A dynamic macroeconometric model examining Germany, based on marginal effects rather than average reactions, was used to estimate investment-induced employment effects from the expansion of renewable energy [5]. The cumulative gross impact is about 100,000 additional jobs from 2004 to 2010; the effect is strongest in earlier years and declines over time due to a diminishing production effect.

While the above studies examine the gross impact of renewable energy investments on labor, a general equilibrium framework allows consideration of how and to what degree the additional demand for renewable energy sectors may have offsetting effects on other sectors. Consider, for instance, effects on imports and exports, lower consumption, and investments due to crowding-out in non-green sectors, and the additional production costs of the German EEG [2]. As shown above, the net employment effect is relatively small and positive. Based on a similar set of assumptions, a 2006 study estimates the accumulated negative employment effect to be about 50,000 over the same period, owing to additional costs of renewable energy, which increased from 2004 to 2010 [5]. The conclusion from this study is that net employment effects are positive in the short term and turn negative in the longer term.

More recent studies, however, paint a slightly different picture for Germany. Several of these estimate the net economic effects in Germany over the same period taking into account general equilibrium factors such as the costs of deployment, trade, and interactions with other sectors. They find overall positive effects on employment, also in the long term. The result is robust to sensitivity analyses based on different assumptions for fossil fuel prices, domestic installations, and international trade [6]. However, the macroeconomic success of the transition to renewable energy is vulnerable to abrupt policy changes, as seen in the German photovoltaic industry [7]. The introduction of green energy policies in Germany and other European countries has led to the adoption of such policies by the EU which are aimed at the transformation of the entire European energy market. One study finds an overall net employment effect of 530,000 jobs from this transformation process while considering spill over effects between countries (e.g. employment generated in one country due to a change in another) [8]. Research which focuses on countries outside the EU also finds positive net employment effects: in the Brazilian wind energy sector [9] as well as in the overall renewable energy sector in the US [10], more jobs are estimated to be created than lost due to offsetting factors such as job losses in the fossil fuel industry.
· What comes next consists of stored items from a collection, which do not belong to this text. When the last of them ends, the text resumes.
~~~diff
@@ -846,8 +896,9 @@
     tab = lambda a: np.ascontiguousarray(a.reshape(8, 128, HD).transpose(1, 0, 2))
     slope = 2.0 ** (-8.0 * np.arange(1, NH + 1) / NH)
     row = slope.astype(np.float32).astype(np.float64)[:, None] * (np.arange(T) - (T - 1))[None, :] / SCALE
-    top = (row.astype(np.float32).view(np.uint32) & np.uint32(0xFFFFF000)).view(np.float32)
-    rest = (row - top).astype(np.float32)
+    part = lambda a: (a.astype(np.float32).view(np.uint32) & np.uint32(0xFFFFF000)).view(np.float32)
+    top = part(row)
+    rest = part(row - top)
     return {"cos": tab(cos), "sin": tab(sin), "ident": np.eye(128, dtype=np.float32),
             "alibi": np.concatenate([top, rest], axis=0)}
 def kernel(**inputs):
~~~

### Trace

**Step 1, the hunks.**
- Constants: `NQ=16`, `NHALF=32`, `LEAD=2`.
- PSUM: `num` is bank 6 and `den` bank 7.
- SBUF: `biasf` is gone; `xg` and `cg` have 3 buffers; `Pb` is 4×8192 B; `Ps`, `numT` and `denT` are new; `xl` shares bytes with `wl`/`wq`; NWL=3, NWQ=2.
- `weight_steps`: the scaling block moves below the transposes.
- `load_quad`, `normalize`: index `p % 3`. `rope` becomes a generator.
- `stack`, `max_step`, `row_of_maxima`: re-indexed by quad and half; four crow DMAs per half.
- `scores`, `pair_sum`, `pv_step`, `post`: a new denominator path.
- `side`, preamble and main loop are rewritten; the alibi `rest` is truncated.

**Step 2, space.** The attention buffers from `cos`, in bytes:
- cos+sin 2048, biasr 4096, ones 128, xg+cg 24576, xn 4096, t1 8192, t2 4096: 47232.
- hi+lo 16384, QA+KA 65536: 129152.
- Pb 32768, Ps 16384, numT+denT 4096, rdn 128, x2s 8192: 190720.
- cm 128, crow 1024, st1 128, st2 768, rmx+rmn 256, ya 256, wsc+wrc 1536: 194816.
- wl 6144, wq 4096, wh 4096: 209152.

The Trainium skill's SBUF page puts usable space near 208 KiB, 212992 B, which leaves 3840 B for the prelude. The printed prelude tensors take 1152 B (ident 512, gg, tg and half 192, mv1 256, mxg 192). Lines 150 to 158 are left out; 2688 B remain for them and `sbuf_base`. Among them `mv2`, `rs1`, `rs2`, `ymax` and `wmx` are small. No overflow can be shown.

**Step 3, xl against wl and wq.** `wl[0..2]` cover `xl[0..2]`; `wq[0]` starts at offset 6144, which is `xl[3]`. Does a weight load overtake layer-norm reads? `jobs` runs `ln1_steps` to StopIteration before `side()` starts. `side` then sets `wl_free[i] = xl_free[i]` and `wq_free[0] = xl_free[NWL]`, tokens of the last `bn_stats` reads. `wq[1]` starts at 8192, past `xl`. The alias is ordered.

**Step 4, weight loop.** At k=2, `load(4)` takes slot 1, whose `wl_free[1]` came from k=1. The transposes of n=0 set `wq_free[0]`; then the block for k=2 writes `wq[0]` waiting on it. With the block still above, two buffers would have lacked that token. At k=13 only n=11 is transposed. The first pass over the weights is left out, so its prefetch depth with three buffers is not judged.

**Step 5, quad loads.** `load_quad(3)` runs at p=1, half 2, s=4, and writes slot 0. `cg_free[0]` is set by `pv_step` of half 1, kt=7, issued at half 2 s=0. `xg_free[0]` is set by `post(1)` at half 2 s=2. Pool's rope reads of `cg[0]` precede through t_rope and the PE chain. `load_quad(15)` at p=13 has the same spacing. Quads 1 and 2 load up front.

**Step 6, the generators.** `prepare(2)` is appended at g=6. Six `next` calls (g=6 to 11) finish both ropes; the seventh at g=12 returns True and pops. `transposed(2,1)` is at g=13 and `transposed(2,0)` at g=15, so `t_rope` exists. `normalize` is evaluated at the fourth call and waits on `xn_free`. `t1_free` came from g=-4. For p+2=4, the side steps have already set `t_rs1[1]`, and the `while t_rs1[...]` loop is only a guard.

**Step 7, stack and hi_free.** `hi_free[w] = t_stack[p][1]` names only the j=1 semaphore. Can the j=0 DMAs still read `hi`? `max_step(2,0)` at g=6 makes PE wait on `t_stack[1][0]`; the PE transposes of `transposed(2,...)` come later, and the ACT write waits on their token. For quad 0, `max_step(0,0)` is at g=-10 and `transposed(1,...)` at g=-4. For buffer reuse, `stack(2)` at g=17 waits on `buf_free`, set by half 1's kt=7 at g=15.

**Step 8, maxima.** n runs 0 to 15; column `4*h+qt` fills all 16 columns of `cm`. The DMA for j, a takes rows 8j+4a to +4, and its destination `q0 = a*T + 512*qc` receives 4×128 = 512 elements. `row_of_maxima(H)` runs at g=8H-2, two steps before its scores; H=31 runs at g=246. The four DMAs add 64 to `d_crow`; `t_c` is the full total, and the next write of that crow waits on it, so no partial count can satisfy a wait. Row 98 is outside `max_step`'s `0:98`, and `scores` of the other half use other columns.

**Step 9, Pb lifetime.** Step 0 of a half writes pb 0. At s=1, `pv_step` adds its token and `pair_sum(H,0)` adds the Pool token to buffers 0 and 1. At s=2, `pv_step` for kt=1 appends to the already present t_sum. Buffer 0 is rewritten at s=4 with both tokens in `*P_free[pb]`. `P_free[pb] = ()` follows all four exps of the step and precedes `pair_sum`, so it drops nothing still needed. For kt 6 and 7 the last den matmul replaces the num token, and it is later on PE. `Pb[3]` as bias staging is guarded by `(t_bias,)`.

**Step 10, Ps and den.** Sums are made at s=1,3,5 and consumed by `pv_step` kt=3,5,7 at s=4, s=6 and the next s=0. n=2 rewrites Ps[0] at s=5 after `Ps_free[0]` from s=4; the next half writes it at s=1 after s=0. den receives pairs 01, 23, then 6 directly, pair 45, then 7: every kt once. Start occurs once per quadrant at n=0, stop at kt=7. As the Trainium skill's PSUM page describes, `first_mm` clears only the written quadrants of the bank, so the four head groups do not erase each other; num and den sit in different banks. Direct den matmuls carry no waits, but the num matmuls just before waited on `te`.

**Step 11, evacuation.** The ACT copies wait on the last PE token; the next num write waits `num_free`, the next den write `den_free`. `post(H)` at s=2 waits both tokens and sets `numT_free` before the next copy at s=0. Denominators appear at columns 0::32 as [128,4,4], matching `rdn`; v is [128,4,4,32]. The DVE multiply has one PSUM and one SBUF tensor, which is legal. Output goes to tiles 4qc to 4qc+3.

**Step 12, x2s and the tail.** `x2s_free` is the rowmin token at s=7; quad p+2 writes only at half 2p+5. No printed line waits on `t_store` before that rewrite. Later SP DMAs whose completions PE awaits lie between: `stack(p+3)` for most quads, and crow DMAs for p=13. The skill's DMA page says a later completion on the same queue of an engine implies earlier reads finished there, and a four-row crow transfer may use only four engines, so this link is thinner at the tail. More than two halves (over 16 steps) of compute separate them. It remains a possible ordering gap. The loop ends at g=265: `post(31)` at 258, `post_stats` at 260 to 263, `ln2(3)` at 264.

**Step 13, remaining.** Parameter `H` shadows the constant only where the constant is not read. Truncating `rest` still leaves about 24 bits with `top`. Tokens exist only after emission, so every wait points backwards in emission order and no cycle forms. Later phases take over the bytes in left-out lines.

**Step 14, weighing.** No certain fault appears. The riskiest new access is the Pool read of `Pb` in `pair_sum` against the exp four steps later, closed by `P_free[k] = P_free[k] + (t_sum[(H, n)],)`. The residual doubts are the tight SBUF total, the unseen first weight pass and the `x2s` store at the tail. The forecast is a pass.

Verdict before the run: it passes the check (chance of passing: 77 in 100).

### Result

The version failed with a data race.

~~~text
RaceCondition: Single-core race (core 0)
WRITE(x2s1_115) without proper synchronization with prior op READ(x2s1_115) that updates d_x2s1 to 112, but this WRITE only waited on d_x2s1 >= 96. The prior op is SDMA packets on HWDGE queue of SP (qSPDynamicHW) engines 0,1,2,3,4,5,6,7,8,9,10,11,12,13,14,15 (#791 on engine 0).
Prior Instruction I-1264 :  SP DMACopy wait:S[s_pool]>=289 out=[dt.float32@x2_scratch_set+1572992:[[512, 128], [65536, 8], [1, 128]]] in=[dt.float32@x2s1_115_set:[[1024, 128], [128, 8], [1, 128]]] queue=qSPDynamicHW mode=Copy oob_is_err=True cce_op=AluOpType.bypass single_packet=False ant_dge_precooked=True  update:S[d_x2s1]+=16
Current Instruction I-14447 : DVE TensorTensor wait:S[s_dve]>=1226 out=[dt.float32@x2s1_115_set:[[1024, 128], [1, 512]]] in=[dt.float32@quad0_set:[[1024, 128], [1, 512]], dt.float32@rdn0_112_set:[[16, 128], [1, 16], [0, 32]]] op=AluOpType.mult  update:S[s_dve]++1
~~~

Despite these recent findings, it is possible that increasing energy prices may have a negative indirect effect on employment through another channel. When energy expenses account for an increasing share of private households’ consumer spending, the purchasing power of disposable income falls, potentially reducing demand for other consumer goods and thereby employment in those respective sectors. Private households may, however, adjust their consumption after price increases and shift expenditures toward more energy-efficient goods and appliances in the long term. It is not clear how this might affect aggregate demand.
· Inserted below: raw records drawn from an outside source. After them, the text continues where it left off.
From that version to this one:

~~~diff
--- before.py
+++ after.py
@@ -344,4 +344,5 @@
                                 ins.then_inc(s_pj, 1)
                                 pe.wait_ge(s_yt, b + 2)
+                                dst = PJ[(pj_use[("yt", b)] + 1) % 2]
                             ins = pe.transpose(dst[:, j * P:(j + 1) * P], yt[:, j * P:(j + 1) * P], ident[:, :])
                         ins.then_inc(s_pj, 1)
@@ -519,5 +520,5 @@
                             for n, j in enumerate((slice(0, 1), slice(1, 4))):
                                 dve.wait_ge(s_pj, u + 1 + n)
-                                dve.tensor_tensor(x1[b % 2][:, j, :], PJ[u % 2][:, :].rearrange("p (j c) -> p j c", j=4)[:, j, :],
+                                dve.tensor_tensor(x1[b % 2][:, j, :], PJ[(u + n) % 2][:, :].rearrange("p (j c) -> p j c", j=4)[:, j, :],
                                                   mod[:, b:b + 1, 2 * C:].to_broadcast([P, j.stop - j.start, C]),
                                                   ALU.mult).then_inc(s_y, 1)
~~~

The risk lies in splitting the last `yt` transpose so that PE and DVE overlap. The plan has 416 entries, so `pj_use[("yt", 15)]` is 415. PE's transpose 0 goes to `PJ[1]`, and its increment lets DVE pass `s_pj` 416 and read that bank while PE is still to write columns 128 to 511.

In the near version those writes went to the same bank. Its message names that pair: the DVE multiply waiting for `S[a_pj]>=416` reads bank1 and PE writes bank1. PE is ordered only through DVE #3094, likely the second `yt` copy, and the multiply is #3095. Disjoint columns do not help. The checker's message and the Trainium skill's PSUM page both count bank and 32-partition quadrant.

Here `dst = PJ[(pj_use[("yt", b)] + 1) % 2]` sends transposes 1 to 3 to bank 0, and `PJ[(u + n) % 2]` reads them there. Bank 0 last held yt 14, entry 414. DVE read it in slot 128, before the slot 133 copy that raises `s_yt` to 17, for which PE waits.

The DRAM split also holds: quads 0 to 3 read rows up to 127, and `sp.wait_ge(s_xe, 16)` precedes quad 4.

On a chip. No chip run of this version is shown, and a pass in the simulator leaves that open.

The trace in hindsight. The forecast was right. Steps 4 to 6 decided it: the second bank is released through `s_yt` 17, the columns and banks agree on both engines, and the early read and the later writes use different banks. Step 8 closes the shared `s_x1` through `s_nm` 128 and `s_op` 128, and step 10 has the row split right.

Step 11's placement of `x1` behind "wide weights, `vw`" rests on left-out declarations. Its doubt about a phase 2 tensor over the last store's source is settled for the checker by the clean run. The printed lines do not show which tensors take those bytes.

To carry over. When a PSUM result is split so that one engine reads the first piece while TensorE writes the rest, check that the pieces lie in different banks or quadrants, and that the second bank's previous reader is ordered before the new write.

Interrelationship of energy prices and labor demand

The transition toward a green economy is typically associated with feed-in tariffs subsidizing investments in renewable energy sources, which usually trigger energy price increases for firms and private households. Any economic costs, such as negative effects on industrial activity or labor market outcomes, depend on the interrelationship between labor and energy as inputs in production technologies. However, knowledge about these economic costs is limited, especially as regards any potential employment effects.

The interaction of inputs in production technologies is typically gauged by assessing whether inputs are substitutes or complements in the production process. Empirically, this is usually determined by estimating cross-price elasticities, which quantify the degree to which the demand for an input changes when the price of another input increases marginally.
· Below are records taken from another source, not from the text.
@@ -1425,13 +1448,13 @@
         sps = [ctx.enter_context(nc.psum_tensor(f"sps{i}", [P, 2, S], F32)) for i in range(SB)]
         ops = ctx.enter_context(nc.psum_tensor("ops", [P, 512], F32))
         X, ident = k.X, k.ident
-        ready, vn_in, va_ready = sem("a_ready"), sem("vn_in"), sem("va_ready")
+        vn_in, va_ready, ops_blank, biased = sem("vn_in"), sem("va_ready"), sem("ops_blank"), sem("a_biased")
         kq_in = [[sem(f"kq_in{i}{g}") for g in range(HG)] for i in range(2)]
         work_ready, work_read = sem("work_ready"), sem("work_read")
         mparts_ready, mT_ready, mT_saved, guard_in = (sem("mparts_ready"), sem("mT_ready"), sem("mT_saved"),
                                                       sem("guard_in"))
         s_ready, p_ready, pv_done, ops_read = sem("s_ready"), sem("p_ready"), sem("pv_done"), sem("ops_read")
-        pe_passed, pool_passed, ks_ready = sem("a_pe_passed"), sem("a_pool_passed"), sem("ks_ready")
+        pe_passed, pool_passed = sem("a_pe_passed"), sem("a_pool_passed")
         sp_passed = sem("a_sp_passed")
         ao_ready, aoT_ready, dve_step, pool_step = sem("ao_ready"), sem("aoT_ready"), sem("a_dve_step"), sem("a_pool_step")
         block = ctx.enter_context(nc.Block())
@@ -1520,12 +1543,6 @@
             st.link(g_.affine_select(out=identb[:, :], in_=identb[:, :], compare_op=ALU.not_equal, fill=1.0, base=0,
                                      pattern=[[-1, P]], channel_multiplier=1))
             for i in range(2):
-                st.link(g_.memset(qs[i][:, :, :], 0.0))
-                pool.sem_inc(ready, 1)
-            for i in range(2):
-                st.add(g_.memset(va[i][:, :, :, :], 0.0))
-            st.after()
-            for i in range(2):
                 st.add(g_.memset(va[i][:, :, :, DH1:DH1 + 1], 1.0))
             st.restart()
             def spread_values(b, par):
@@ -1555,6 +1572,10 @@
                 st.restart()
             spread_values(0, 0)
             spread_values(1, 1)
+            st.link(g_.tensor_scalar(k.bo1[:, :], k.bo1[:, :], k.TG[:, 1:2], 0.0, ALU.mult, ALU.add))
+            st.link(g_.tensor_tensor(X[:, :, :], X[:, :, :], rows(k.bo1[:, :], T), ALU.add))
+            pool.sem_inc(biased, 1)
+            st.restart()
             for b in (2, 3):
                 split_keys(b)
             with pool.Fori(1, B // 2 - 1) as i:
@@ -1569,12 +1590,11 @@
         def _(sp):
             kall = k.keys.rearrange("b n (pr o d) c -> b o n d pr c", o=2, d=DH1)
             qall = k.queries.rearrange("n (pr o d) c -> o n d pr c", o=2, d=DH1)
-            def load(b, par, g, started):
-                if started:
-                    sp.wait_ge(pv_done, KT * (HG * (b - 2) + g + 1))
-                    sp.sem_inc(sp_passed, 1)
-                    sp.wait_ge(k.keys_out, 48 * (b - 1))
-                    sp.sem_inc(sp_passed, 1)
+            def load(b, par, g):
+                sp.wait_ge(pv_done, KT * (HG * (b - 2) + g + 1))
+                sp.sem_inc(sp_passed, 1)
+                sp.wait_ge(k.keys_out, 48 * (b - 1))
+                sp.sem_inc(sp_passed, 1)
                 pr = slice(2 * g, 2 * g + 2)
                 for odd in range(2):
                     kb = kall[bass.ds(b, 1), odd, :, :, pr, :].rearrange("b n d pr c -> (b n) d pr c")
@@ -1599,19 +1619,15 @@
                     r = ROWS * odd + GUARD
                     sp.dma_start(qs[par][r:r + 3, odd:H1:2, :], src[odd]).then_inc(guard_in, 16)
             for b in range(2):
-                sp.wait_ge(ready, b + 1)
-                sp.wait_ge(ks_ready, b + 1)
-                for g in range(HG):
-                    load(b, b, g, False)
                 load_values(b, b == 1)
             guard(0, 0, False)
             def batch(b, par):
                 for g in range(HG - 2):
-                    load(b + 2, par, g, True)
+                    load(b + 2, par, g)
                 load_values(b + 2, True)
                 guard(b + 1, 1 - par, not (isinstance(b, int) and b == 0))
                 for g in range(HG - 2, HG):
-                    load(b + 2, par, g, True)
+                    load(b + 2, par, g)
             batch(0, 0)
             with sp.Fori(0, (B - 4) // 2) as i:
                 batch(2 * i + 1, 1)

A variety of empirical studies estimate predominantly positive but small cross-price elasticities for labor demand with respect to energy prices [11]. The conclusion is that labor and energy are rather weak substitutes. This means that firms producing a fixed quantity of output can substitute manual labor for energy only to a limited extent. This characterization of the interrelationship of energy and labor seems plausible, given modern production technologies, where mechanical energy used in complex production processes cannot be easily transferred to workers. In addition, the energy required to generate process heat in production can be substituted only to a limited extent by other energy sources, such as switching from electricity to natural gas, and not at all by labor.

The findings on the substitutability or complementarity of labor and energy conditional on outputs are informative only about their characteristics as input factors and their interactions in production processes. Policymakers are more interested in the overall labor demand effect of increasing energy prices, in cases when output is not held constant. When firms can adjust their production levels, they reduce their output because of higher overall production costs induced by higher energy prices. This reduces demand for all input factors. Again, it is not clear whether this negative scale effect dominates the small but positive substitution effect of increasing energy prices on labor demand. Only a few studies address this empirical question.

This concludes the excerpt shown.